Federico Giunto: «Le erbe aromatiche sono quelle che crescono meglio, la prima che abbiamo testato è stata una piantina di basilico genovese, abbiamo notato che cresceva più velocemente nella sua fase iniziale. Poi, oltre al basilico abbiamo aggiunto la maggiorana, l’aloe vera e ora contiamo più di 100 specie di piantine. Le ricerche sono specifiche e riguardano determinate coltivazioni, però possiamo affermare che tutti gli esperimenti hanno avuto successo. L’unico limite è quello fisico, non possiamo piantare ancora piante con il fusto troppo alto o ingombrante, comunque ogni biosfera riesce a produrre chili di verdura e frutta.

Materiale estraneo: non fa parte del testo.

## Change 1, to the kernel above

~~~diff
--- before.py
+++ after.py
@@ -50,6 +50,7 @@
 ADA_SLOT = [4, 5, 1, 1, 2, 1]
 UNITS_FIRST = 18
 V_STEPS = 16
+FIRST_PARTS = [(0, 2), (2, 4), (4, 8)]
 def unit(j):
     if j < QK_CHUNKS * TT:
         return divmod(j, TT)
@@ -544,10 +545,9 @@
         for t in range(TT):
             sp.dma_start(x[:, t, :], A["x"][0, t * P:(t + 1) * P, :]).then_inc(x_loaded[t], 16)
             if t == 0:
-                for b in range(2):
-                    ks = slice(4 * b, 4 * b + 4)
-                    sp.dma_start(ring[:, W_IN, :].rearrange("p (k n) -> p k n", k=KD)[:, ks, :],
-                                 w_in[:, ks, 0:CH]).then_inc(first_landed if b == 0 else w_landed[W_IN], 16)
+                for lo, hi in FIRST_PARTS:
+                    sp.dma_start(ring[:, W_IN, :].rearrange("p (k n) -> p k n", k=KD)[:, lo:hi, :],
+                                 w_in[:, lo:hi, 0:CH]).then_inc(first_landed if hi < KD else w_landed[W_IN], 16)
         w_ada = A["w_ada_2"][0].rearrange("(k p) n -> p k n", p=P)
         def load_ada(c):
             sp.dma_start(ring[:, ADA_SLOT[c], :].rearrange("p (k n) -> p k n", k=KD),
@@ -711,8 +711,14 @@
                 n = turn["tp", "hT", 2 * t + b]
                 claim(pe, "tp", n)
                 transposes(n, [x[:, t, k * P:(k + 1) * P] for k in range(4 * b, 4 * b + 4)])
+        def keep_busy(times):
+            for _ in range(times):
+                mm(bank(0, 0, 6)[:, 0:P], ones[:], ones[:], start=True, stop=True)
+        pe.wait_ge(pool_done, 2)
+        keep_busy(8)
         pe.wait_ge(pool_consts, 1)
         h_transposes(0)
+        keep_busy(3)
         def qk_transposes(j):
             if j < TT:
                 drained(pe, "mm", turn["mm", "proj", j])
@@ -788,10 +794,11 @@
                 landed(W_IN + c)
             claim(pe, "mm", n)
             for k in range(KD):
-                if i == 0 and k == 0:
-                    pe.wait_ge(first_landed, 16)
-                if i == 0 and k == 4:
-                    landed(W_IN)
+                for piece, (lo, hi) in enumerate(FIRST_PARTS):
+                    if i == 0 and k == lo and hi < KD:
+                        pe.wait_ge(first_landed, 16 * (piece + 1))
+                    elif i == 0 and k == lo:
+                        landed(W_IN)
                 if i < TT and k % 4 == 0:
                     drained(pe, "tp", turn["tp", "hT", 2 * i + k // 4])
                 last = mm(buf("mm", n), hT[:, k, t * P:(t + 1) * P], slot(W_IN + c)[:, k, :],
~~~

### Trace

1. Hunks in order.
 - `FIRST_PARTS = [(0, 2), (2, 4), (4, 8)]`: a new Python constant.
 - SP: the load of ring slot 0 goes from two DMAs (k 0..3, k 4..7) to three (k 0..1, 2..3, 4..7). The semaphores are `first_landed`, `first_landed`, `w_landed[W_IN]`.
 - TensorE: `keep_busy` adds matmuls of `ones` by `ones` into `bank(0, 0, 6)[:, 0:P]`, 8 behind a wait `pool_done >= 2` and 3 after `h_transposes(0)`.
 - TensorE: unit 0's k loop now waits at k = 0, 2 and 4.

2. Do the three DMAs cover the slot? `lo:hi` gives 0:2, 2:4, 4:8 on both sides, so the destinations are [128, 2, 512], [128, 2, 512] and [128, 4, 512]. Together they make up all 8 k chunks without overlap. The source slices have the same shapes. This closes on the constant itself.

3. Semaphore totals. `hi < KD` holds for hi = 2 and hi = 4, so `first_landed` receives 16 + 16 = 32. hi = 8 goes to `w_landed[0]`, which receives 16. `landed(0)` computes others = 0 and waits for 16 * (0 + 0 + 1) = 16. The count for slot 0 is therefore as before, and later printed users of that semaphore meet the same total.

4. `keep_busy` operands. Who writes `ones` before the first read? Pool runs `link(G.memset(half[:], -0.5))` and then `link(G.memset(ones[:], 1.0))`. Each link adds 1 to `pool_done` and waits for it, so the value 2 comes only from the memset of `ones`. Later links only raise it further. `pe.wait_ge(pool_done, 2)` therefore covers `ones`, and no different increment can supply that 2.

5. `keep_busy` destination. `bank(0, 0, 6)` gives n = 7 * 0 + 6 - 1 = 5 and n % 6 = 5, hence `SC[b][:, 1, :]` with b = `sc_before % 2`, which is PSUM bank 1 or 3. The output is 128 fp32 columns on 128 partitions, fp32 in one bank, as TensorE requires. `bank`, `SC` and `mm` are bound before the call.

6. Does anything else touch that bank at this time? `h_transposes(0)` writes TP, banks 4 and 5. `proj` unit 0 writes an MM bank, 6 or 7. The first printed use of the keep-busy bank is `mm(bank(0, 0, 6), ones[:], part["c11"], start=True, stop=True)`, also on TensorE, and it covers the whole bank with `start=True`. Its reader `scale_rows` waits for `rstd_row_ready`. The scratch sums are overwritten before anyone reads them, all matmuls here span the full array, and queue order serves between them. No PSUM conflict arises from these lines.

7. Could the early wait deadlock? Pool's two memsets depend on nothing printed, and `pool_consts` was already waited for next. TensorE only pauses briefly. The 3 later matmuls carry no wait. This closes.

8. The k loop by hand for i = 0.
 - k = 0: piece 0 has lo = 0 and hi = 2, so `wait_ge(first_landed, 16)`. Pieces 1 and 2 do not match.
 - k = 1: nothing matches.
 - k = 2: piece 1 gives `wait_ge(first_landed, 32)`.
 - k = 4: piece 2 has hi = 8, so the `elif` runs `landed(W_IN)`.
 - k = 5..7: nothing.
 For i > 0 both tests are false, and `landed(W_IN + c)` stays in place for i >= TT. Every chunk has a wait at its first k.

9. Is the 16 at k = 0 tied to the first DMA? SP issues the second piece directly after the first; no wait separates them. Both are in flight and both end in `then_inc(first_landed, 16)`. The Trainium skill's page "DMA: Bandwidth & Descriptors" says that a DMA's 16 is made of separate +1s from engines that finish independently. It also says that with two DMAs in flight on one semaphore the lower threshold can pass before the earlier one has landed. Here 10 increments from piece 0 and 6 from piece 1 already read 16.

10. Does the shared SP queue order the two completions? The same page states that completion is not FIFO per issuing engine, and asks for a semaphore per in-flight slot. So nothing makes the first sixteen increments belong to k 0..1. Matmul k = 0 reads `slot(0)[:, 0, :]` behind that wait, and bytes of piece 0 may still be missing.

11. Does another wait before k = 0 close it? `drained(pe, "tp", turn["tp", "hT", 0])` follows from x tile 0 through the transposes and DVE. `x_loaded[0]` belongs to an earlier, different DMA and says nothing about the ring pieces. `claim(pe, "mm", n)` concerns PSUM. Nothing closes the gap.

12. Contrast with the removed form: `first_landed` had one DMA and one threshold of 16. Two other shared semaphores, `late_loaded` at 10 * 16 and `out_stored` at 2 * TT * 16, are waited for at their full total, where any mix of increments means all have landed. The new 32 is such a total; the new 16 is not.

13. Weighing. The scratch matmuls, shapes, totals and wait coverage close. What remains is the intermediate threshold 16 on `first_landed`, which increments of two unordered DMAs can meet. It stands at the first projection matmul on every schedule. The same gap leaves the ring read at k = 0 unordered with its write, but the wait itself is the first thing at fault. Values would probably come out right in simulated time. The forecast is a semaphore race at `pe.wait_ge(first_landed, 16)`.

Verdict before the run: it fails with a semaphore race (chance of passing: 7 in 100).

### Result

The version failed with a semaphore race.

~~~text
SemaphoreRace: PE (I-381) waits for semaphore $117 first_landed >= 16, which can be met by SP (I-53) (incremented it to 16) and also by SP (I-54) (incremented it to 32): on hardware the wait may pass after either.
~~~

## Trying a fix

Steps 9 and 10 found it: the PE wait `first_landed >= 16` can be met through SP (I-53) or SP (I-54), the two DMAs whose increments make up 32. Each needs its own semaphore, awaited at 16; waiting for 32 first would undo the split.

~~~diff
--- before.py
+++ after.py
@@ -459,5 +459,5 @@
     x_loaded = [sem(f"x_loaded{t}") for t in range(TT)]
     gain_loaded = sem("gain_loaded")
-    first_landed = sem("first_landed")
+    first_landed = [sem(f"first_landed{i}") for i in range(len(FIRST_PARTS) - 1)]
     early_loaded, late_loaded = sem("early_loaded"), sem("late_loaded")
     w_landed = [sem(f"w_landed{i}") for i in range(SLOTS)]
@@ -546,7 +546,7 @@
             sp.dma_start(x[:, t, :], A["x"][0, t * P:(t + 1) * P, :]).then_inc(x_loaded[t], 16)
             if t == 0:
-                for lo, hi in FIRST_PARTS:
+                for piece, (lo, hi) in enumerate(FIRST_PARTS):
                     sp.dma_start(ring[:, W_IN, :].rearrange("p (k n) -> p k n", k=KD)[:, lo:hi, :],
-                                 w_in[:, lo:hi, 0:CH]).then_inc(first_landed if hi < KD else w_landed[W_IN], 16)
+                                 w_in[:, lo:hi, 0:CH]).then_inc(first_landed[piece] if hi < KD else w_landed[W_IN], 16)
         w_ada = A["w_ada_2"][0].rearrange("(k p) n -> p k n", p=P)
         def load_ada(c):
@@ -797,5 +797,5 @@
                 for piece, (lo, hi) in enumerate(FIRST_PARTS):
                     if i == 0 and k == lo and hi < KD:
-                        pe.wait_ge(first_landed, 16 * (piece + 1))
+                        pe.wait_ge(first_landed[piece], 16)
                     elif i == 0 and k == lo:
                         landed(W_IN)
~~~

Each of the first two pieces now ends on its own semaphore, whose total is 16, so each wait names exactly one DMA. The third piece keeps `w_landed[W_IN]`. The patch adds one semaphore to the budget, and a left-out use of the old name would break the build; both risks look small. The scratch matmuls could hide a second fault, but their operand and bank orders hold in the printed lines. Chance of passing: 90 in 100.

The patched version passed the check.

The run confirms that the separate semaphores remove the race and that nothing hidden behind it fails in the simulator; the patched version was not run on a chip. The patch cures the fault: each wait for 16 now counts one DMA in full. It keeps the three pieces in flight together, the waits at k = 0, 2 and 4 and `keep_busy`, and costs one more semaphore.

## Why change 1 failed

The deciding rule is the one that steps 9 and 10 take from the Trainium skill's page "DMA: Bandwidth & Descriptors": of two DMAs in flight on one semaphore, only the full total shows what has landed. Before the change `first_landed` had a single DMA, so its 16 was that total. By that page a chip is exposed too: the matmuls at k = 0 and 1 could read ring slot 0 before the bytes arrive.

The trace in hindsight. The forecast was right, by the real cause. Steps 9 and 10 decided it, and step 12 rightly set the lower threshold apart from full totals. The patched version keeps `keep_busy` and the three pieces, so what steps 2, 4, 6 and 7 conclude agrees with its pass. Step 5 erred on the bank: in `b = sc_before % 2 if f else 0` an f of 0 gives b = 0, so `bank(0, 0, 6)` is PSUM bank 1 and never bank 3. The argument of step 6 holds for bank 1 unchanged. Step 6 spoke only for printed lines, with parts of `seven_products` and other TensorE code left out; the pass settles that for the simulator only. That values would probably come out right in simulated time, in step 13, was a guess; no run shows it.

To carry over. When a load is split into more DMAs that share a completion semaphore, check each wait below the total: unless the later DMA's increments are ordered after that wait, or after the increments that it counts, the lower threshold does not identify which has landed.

L’unico problema legato alla loro ubicazione sono state le mareggiate, ce n’è stata una particolarmente violenta che ha danneggiato le biosfere più in superficie… Comunque abbiamo resistito bene».
E per quanto riguarda la luce?
Federico Giunto: «Il sole non è un problema, perché i raggi riescono a penetrare benissimo fino a 10 metri sott’acqua. La problematica non è tanto quella dei raggi, quanto la possibilità che ci siano incidenti, delle perdite di una petroliera potrebbero compromettere tutto il progetto. Stiamo cercando di portare avanti progetti che coinvolgano anche i più giovani, in modo da educarli all’etica e alla collaborazione».
L’installazione inquina?
Federico Giunto: «Le biosfere sono state installate in un punto dove non c’è niente e non inquinano, anzi… hanno creato un piccolo ecosistema con grande biodiversità. Sull’Albero della Vita e sulla piattaforma sono cresciute delle alghe che attirano tanti pesci e animali marini, abbiamo portato un po’ di vita dove prima non c’era niente».
Quando una persona entra, l’aria non esce?
Federico Giunto: «No, perché il volume della singola persona non è maggiore dell’aria presente nelle biosfere, l’acqua entra se esce l’aria. Inoltre l’aria viene sempre controllata e monitorata ed è sufficiente per respirare e per far respirare le piantine. Nel caso in cui non fosse sufficiente possiamo riempire le biosfere con dell’aria».
Come portate fuori il raccolto?
Federico Giunto: «Usiamo delle buste sigillate. A volte un operatore lascia che i sacchetti risalgano da soli sbucando sulla superficie dell’acqua in modo da essere raccolti».

Progetti per il futuro?
Federico Giunto: «Sicuramente sviluppare ulteriormente il progetto. Un’idea che stiamo sviluppando è quella di utilizzare le alghe come concime, in modo da non dover più portarlo da terra. Vorremmo ingrandire il progetto rendendolo il più scalabile possibile e vorremmo anche toccare il discorso turistico. Le biosfere sarebbero attrazioni turistiche uniche per collegare le attività più ricreative ad attività lavorative».
Tipo una merenda sott’acqua?
Federico Giunto: «Sì, questo ogni tanto capita. Ci facciamo portare un panino nella biosfera e ci dimentichiamo di essere sott’acqua. L’anno scorso un banco di acciughe ha fatto una danza molto suggestiva, è come se ti trovassi all’interno di un acquario e loro fossero gli spettatori… Spettatori noncuranti a dire il vero».
Perché nessuno ci ha pensato prima?
Federico Giunto: «Nessuno lo credeva fattibile, è folle pensare di cambiare il mondo. Questo progetto sembra una cosa molto lontana dal nostro presente, ma non è più così in fin dei conti».